### [WHAT YOU NEED TO DO]
Down to the last line, repeat the entries exactly.

### [INPUT DATA]
== Segment start ==

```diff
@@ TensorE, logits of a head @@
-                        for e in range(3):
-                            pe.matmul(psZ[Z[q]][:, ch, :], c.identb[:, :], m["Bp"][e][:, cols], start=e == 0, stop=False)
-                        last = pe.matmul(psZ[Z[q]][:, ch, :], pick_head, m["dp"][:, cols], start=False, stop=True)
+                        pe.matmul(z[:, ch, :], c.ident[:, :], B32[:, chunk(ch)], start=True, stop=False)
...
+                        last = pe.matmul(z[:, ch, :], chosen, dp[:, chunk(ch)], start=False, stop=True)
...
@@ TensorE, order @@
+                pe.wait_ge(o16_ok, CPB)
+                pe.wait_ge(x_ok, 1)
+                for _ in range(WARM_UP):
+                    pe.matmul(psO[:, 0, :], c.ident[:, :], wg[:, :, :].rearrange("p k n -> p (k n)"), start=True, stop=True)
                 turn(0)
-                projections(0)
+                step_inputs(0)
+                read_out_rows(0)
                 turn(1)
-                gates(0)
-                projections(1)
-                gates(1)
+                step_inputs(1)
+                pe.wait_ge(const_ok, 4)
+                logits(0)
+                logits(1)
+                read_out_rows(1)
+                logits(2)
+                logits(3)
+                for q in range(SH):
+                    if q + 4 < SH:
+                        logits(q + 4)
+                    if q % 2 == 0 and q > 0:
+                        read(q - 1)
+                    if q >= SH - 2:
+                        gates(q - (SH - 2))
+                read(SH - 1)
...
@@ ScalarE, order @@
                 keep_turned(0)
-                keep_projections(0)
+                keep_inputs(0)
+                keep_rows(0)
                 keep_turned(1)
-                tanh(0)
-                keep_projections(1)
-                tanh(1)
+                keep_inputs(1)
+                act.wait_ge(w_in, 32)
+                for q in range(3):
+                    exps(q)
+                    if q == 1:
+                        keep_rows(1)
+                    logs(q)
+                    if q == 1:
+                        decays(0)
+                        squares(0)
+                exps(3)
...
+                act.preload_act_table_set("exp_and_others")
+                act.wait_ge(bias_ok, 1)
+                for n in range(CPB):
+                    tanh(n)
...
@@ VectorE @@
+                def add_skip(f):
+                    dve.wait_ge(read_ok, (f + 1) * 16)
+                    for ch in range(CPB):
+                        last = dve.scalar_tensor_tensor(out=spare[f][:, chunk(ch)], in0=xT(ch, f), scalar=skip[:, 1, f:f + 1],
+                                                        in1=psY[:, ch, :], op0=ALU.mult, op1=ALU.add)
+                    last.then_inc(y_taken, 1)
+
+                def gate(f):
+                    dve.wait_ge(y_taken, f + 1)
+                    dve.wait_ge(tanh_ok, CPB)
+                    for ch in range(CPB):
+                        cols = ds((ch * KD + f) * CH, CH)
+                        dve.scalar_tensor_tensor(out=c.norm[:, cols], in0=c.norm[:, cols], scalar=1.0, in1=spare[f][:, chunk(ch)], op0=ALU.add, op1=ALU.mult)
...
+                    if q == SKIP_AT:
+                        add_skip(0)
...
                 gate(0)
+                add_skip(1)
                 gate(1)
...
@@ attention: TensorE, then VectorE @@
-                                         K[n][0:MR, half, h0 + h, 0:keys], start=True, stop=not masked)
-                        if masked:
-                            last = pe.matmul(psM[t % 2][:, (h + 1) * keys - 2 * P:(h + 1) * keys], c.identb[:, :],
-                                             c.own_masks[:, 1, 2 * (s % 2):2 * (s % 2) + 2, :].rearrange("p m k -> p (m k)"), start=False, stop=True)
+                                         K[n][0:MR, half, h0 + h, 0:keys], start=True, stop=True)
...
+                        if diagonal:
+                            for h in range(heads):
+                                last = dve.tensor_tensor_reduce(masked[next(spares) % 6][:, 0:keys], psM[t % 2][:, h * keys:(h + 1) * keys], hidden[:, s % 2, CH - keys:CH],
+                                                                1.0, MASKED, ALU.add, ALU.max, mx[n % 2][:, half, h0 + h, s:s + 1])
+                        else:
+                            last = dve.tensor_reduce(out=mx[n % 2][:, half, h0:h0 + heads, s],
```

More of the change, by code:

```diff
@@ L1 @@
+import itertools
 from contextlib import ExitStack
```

== Segment end ==

### [YOUR RESPONSE]
```diff
@@ TensorE, logits of a head @@
-                        for e in range(3):
-                            pe.matmul(psZ[Z[q]][:, ch, :], c.identb[:, :], m["Bp"][e][:, cols], start=e == 0, stop=False)
-                        last = pe.matmul(psZ[Z[q]][:, ch, :], pick_head, m["dp"][:, cols], start=False, stop=True)
+                        pe.matmul(z[:, ch, :], c.ident[:, :], B32[:, chunk(ch)], start=True, stop=False)
...
+                        last = pe.matmul(z[:, ch, :], chosen, dp[:, chunk(ch)], start=False, stop=True)
...
@@ TensorE, order @@
+                pe.wait_ge(o16_ok, CPB)
+                pe.wait_ge(x_ok, 1)
+                for _ in range(WARM_UP):
+                    pe.matmul(psO[:, 0, :], c.ident[:, :], wg[:, :, :].rearrange("p k n -> p (k n)"), start=True, stop=True)
                 turn(0)
-                projections(0)
+                step_inputs(0)
+                read_out_rows(0)
                 turn(1)
-                gates(0)
-                projections(1)
-                gates(1)
+                step_inputs(1)
+                pe.wait_ge(const_ok, 4)
+                logits(0)
+                logits(1)
+                read_out_rows(1)
+                logits(2)
+                logits(3)
+                for q in range(SH):
+                    if q + 4 < SH:
+                        logits(q + 4)
+                    if q % 2 == 0 and q > 0:
+                        read(q - 1)
+                    if q >= SH - 2:
+                        gates(q - (SH - 2))
+                read(SH - 1)
...
@@ ScalarE, order @@
                 keep_turned(0)
-                keep_projections(0)
+                keep_inputs(0)
+                keep_rows(0)
                 keep_turned(1)
-                tanh(0)
-                keep_projections(1)
-                tanh(1)
+                keep_inputs(1)
+                act.wait_ge(w_in, 32)
+                for q in range(3):
+                    exps(q)
+                    if q == 1:
+                        keep_rows(1)
+                    logs(q)
+                    if q == 1:
+                        decays(0)
+                        squares(0)
+                exps(3)
...
+                act.preload_act_table_set("exp_and_others")
+                act.wait_ge(bias_ok, 1)
+                for n in range(CPB):
+                    tanh(n)
...
@@ VectorE @@
+                def add_skip(f):
+                    dve.wait_ge(read_ok, (f + 1) * 16)
+                    for ch in range(CPB):
+                        last = dve.scalar_tensor_tensor(out=spare[f][:, chunk(ch)], in0=xT(ch, f), scalar=skip[:, 1, f:f + 1],
+                                                        in1=psY[:, ch, :], op0=ALU.mult, op1=ALU.add)
+                    last.then_inc(y_taken, 1)
+
+                def gate(f):
+                    dve.wait_ge(y_taken, f + 1)
+                    dve.wait_ge(tanh_ok, CPB)
+                    for ch in range(CPB):
+                        cols = ds((ch * KD + f) * CH, CH)
+                        dve.scalar_tensor_tensor(out=c.norm[:, cols], in0=c.norm[:, cols], scalar=1.0, in1=spare[f][:, chunk(ch)], op0=ALU.add, op1=ALU.mult)
...
+                    if q == SKIP_AT:
+                        add_skip(0)
...
                 gate(0)
+                add_skip(1)
                 gate(1)
...
@@ attention: TensorE, then VectorE @@
-                                         K[n][0:MR, half, h0 + h, 0:keys], start=True, stop=not masked)
-                        if masked:
-                            last = pe.matmul(psM[t % 2][:, (h + 1) * keys - 2 * P:(h + 1) * keys], c.identb[:, :],
-                                             c.own_masks[:, 1, 2 * (s % 2):2 * (s % 2) + 2, :].rearrange("p m k -> p (m k)"), start=False, stop=True)
+                                         K[n][0:MR, half, h0 + h, 0:keys], start=True, stop=True)
...
+                        if diagonal:
+                            for h in range(heads):
+                                last = dve.tensor_tensor_reduce(masked[next(spares) % 6][:, 0:keys], psM[t % 2][:, h * keys:(h + 1) * keys], hidden[:, s % 2, CH - keys:CH],
+                                                                1.0, MASKED, ALU.add, ALU.max, mx[n % 2][:, half, h0 + h, s:s + 1])
+                        else:
+                            last = dve.tensor_reduce(out=mx[n % 2][:, half, h0:h0 + heads, s],
```

More of the change, by code:

```diff
@@ L1 @@
+import itertools
 from contextlib import ExitStack
```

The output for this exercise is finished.